What is being asked: Once you find the line containing "to 304.78) |" in the data below, copy it and each following line exactly, up to and including the line containing "add 0.5 us.", and nothing else.

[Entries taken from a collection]

>>

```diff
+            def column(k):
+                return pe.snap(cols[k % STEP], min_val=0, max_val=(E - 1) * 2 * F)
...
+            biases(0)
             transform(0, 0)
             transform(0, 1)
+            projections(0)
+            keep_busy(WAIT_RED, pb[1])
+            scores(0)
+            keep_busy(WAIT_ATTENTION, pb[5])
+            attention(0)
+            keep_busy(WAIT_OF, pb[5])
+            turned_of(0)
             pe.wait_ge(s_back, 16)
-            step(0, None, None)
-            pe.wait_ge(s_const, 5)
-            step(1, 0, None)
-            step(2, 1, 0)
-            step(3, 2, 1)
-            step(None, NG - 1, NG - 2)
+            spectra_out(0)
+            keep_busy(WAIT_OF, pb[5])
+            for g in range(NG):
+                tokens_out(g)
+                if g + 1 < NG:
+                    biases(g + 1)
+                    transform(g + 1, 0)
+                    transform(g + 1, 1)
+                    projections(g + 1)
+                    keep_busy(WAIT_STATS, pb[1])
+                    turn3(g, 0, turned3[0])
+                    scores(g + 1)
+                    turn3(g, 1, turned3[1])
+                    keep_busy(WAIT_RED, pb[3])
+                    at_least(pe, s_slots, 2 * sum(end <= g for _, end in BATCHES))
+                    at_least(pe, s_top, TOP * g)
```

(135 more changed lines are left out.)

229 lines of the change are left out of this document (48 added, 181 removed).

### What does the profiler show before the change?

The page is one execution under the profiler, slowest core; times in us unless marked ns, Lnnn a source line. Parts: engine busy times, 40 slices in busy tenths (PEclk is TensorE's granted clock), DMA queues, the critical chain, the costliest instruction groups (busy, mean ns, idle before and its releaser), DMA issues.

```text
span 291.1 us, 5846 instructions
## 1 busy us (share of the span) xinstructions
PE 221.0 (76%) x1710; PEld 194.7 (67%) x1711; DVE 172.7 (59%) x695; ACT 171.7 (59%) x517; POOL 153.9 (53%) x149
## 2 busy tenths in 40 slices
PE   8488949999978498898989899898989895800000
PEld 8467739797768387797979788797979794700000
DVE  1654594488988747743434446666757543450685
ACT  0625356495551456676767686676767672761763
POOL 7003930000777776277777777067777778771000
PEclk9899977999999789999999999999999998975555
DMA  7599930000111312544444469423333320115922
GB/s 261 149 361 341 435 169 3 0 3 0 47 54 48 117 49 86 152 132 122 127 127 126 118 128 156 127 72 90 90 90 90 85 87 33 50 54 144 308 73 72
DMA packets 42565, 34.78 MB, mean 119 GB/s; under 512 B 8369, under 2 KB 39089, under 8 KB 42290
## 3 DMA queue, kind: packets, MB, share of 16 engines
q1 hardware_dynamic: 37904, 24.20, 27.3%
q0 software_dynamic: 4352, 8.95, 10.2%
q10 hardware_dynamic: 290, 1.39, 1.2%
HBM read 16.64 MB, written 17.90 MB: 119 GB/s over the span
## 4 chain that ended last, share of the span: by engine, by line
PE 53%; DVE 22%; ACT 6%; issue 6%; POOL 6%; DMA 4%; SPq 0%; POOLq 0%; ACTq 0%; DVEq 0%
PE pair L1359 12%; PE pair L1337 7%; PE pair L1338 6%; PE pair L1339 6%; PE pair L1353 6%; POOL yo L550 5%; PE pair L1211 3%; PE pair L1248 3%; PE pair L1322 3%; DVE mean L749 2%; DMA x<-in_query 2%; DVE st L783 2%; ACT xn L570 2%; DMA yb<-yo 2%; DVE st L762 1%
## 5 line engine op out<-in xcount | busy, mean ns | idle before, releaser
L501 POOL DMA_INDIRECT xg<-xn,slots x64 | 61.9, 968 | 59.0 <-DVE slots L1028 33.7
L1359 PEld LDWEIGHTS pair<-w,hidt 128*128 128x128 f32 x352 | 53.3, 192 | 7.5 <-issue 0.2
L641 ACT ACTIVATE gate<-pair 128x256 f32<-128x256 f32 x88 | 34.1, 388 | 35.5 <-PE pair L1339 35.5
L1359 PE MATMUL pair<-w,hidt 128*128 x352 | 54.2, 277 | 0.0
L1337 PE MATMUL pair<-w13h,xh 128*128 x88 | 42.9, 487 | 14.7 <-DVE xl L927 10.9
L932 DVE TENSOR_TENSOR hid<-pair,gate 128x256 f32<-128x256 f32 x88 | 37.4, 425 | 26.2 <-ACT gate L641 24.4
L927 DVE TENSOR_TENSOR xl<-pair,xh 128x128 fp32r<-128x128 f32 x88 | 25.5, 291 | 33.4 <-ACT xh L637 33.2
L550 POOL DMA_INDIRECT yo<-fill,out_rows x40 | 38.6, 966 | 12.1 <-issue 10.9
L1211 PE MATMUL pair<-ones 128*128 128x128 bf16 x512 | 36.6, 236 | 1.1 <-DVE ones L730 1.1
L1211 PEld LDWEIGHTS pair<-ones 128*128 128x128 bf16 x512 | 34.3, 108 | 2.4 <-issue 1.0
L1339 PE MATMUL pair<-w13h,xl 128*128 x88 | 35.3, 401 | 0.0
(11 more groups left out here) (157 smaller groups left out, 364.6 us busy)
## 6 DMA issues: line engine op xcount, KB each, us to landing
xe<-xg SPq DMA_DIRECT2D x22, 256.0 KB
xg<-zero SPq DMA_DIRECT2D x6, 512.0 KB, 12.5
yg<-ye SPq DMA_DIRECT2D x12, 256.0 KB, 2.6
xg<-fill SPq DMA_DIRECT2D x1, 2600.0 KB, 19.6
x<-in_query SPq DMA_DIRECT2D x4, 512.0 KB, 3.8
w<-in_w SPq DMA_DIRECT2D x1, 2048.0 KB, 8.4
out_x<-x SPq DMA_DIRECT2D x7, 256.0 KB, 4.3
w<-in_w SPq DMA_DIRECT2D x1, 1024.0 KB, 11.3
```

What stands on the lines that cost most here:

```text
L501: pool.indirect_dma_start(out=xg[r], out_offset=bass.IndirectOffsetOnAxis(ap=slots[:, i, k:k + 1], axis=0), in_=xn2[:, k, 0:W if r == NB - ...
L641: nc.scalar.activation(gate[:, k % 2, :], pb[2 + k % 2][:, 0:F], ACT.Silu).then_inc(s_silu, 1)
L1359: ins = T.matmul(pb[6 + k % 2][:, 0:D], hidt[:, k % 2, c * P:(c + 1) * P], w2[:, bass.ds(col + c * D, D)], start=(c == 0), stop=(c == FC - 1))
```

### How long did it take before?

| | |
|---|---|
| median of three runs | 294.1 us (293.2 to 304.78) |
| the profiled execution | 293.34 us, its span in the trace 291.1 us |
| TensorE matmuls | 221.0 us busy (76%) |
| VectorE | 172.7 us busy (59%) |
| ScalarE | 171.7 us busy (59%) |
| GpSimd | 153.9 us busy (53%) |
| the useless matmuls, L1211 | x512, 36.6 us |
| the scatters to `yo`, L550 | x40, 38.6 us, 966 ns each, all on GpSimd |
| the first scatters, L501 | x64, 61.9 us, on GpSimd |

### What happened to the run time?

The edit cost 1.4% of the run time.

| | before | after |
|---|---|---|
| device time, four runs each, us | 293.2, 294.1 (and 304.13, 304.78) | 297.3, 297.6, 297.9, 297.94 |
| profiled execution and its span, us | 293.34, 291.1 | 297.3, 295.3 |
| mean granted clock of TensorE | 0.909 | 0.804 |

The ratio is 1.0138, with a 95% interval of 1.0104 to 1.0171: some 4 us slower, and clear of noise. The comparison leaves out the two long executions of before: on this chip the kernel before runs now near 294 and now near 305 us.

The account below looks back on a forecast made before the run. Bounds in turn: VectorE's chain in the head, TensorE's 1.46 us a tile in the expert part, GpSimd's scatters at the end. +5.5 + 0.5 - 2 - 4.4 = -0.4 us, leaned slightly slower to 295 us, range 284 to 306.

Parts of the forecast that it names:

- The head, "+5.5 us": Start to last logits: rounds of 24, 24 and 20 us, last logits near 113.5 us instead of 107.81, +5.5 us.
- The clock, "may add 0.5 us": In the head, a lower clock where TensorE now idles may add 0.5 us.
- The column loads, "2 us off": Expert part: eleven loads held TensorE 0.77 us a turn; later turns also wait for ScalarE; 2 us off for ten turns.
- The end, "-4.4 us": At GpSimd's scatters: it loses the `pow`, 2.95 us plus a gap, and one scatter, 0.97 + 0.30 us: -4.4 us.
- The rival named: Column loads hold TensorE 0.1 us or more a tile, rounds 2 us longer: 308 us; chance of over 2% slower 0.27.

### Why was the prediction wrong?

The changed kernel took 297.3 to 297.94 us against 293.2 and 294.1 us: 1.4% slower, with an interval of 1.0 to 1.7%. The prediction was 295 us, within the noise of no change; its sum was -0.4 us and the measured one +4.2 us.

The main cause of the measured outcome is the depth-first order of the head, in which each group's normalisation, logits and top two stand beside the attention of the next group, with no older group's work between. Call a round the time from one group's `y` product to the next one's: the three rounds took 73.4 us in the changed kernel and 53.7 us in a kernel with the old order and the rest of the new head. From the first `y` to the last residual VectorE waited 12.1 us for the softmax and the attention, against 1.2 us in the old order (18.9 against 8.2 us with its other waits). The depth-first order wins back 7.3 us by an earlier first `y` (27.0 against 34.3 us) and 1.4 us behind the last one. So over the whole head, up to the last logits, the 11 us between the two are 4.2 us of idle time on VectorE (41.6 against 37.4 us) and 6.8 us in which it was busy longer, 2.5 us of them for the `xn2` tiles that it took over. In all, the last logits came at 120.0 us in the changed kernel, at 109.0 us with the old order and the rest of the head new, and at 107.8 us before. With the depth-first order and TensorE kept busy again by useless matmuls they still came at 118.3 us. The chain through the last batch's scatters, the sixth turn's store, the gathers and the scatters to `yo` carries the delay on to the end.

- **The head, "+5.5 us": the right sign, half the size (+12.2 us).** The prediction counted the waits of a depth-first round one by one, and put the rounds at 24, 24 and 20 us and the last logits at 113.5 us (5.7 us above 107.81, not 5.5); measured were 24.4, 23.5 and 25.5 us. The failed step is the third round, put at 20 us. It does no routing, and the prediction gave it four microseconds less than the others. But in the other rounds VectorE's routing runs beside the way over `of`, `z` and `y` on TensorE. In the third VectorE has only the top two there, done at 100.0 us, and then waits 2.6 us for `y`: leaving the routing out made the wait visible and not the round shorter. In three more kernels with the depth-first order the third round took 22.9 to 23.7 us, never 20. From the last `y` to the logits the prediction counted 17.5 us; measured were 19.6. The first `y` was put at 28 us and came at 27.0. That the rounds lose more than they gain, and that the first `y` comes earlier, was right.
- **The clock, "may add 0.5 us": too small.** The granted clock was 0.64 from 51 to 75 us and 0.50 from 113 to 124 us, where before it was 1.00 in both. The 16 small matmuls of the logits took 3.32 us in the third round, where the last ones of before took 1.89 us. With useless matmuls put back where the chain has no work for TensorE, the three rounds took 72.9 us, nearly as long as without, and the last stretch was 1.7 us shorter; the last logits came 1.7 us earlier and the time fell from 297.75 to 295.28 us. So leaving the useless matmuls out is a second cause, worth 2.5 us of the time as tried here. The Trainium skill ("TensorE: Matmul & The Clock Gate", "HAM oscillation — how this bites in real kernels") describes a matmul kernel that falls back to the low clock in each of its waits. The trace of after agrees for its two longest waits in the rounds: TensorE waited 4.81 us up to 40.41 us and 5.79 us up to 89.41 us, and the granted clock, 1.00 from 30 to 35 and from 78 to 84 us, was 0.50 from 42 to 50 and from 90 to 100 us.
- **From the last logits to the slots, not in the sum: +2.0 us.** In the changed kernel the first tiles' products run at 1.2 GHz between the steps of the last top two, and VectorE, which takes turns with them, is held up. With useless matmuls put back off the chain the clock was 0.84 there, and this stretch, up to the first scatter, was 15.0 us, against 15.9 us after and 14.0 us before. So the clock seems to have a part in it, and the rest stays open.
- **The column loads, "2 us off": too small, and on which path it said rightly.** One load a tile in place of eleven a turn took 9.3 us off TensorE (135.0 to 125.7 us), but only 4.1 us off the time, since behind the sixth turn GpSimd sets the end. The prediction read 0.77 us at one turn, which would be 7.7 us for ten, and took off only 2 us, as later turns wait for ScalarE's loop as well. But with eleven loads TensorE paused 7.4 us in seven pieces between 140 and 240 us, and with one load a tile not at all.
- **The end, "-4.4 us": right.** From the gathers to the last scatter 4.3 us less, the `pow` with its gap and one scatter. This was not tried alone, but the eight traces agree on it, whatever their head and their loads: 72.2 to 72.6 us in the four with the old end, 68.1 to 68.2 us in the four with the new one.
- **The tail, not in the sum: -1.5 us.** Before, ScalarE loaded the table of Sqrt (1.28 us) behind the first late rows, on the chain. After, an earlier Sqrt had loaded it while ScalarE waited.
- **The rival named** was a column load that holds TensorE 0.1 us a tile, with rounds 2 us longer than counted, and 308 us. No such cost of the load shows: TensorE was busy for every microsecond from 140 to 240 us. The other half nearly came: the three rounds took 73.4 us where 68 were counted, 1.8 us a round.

<<

Answer:
| median of three runs | 294.1 us (293.2 to 304.78) |
| the profiled execution | 293.34 us, its span in the trace 291.1 us |
| TensorE matmuls | 221.0 us busy (76%) |
| VectorE | 172.7 us busy (59%) |
| ScalarE | 171.7 us busy (59%) |
| GpSimd | 153.9 us busy (53%) |
| the useless matmuls, L1211 | x512, 36.6 us |
| the scatters to `yo`, L550 | x40, 38.6 us, 966 ns each, all on GpSimd |
| the first scatters, L501 | x64, 61.9 us, on GpSimd |

### What happened to the run time?

The edit cost 1.4% of the run time.

| | before | after |
|---|---|---|
| device time, four runs each, us | 293.2, 294.1 (and 304.13, 304.78) | 297.3, 297.6, 297.9, 297.94 |
| profiled execution and its span, us | 293.34, 291.1 | 297.3, 295.3 |
| mean granted clock of TensorE | 0.909 | 0.804 |

The ratio is 1.0138, with a 95% interval of 1.0104 to 1.0171: some 4 us slower, and clear of noise. The comparison leaves out the two long executions of before: on this chip the kernel before runs now near 294 and now near 305 us.

The account below looks back on a forecast made before the run. Bounds in turn: VectorE's chain in the head, TensorE's 1.46 us a tile in the expert part, GpSimd's scatters at the end. +5.5 + 0.5 - 2 - 4.4 = -0.4 us, leaned slightly slower to 295 us, range 284 to 306.

Parts of the forecast that it names:

- The head, "+5.5 us": Start to last logits: rounds of 24, 24 and 20 us, last logits near 113.5 us instead of 107.81, +5.5 us.
- The clock, "may add 0.5 us": In the head, a lower clock where TensorE now idles may add 0.5 us.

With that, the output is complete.